Татьяна Антоновна еще раз тряхнула Борисову руку и, ни разу не оглянувшись, пошла к пересадочному эскалатору. Митрохин смотрел ей вслед: белоснежные волосы, прямая спина, статная поступь. Еще раз мелькнула белая голова, и навсегда исчезла из Борисовой жизни эта старуха с ридикюлем, лорнетом и кульком удивительных самодельных конфет… Седая, гордая, в заштопанной этой кофте, в туфлях этих детских…
Ох, бабуля… Ох, старухи, тебе, одинокой, подобные… Седые русские интеллигентки на последнем отрезке жизни, на самых ее предфинишных полосах… Бывшие Машеньки, Сонечки, Шурочки, бывшие девочки из многолюдных, дружных трудовых семей, бывшие гимназистки, курсистки, учительницы, фельдшерицы. Бывшие, бывшие… Бывшие хохотушки и недотроги, бывшие спорщицы и певуньи, бывшие красавицы, бывшие любимые, бывшие жены… Бывшие, бывшие… Все минуло, все кануло в прошлое: и люди те, и то время, ее время, ее люди. А в этом вот времени, в нынешнем, она уже не жена, не возлюбленная, не мать, не защитница, не наставница, и не живой она нерв в этом времени, а заноза… В старость, в старость как в воду, все глубже и глубже, пока не зальет она последнего твоего вздоха. Старость — как отступление, как сдача позиций — одной за другой, до самой последней позиции, до края, до шага в пустоту… А если нет даже писем, даже фотографий, даже могил на земле? Если навсегда — только соседи, только чужая жизнь? Если осталась только память, вместившая все, что было с нею, с ее страной в то время — прекрасное и страшное, неповторимое, единственное? Только память и мужество жить.

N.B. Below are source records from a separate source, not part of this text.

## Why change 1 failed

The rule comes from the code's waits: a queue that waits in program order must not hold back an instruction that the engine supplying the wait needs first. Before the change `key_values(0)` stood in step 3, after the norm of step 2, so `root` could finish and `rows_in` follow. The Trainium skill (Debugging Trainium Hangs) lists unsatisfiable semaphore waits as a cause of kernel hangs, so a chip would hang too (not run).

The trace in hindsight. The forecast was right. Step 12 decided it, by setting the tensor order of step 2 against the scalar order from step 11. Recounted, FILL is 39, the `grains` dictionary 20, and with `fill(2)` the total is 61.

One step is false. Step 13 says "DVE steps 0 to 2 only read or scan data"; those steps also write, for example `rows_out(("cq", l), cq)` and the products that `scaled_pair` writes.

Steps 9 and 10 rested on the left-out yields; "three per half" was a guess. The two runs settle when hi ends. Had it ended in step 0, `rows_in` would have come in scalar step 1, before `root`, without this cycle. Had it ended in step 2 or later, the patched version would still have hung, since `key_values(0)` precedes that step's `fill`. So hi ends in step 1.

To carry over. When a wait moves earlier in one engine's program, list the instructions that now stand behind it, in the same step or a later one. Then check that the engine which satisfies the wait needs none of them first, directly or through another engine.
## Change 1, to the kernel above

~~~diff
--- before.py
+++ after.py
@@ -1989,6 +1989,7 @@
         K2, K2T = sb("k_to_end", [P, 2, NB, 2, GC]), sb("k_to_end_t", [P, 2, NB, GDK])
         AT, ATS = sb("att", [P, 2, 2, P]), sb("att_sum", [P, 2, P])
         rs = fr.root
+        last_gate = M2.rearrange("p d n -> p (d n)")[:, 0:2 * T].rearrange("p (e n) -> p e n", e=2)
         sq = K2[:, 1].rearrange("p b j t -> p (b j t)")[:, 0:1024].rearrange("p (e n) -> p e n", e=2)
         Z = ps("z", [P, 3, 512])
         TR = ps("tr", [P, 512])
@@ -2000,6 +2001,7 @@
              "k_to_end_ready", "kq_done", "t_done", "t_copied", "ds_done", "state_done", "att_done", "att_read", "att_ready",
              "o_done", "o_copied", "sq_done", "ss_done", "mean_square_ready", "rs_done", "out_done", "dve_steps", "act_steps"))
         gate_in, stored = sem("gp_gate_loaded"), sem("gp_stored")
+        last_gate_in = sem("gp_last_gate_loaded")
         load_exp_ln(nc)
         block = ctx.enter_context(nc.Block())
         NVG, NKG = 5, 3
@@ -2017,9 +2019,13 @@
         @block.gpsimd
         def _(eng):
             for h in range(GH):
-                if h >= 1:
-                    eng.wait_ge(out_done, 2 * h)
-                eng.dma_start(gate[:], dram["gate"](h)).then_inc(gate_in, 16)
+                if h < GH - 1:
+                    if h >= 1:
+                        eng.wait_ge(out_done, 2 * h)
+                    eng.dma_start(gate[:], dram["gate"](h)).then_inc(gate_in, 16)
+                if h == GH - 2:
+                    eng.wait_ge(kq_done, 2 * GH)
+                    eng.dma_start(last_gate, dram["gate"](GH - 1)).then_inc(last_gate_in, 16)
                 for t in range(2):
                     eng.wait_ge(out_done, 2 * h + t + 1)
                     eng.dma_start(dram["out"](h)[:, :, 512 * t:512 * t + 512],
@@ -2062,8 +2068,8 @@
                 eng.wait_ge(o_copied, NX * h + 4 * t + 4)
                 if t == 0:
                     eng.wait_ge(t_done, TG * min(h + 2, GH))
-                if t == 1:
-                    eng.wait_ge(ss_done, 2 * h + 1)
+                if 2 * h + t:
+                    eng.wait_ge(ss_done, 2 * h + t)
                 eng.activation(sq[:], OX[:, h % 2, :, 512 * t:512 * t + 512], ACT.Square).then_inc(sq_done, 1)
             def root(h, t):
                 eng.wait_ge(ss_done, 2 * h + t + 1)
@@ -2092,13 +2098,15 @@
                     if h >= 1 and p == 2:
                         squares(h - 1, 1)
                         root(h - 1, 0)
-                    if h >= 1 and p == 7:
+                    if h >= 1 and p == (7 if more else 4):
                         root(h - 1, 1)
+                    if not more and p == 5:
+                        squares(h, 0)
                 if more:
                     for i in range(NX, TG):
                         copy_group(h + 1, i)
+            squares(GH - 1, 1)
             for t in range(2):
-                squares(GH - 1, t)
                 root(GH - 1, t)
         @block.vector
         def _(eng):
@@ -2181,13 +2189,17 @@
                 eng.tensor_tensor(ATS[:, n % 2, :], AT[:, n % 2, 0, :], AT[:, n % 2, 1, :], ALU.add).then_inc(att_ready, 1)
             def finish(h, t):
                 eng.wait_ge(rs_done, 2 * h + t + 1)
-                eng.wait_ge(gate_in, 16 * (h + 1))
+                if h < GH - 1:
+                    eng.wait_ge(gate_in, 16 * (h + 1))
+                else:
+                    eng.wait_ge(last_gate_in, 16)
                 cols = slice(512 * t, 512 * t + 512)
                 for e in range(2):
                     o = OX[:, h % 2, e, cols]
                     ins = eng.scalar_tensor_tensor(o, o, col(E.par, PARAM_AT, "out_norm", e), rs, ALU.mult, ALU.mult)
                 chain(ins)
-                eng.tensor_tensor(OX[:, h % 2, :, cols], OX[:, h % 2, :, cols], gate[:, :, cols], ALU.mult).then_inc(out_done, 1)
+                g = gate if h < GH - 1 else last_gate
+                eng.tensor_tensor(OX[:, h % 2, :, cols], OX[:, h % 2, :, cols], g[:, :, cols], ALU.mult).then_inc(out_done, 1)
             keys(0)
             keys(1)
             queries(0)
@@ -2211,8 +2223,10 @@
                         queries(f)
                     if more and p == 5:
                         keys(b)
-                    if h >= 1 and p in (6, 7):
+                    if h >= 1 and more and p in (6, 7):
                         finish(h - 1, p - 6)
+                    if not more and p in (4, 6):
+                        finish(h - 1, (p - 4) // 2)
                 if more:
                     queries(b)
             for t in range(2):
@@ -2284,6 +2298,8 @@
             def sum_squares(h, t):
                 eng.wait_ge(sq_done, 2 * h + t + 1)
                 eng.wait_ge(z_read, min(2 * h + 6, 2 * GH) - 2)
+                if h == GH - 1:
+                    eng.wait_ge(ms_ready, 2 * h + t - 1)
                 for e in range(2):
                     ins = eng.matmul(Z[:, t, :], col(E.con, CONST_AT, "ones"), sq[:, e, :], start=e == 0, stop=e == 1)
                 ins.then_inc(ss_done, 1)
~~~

Вот так, или примерно так, сумбурно и взволнованно, думал Борис Митрохин, пока эскалатор выносил его на поверхность. Теперь ему оставался последний, троллейбусный этап рабочего пути — пять остановок. Эх, а троллейбус-то уже отходит! Не успеть… А вдруг? Митрохин помчался к остановке с какой-то необычной для себя ловкостью, стремительно проскакивая меж прохожими и умудрившись не сбить и не толкнуть ни одного человека. Сейчас захлопнется! Ну еще чуть… Давай! В мощном последнем затяжном прыжке, с ходу, Митрохин влетел в тронувшийся троллейбус и привалился спиной к тотчас же захлопнувшейся двери. Вся задняя площадка принялась рассматривать прыгуна.
— Ну ты, друг, даешь! — одобрительно пробасил стоявший у заднего окна черно-лохматый дядя. — Я думал, ни в жисть не успеешь. От алиментов, что ли, спасаешься?
— От них, проклятых! — засмеявшись со всеми пассажирами, подтвердил Митрохин. — От самой Охты бегу!
— Ну, считай, что спасся, коллега, — забасил лохмач. — Лезь сюда. Что, мужики, не выдадим спортсмена?
Митрохин сквозь развеселившуюся толпу с удовольствием протискался к лохмачу, встал рядом. Все пять остановок проболтали они с этим дядей, представившимся Митрохину художником-декоратором. Потом, в настроении самом веселом, Митрохин выскочил из троллейбуса, помахал на прощание едущему дальше алиментщику-декоратору, а тот помахал в ответ.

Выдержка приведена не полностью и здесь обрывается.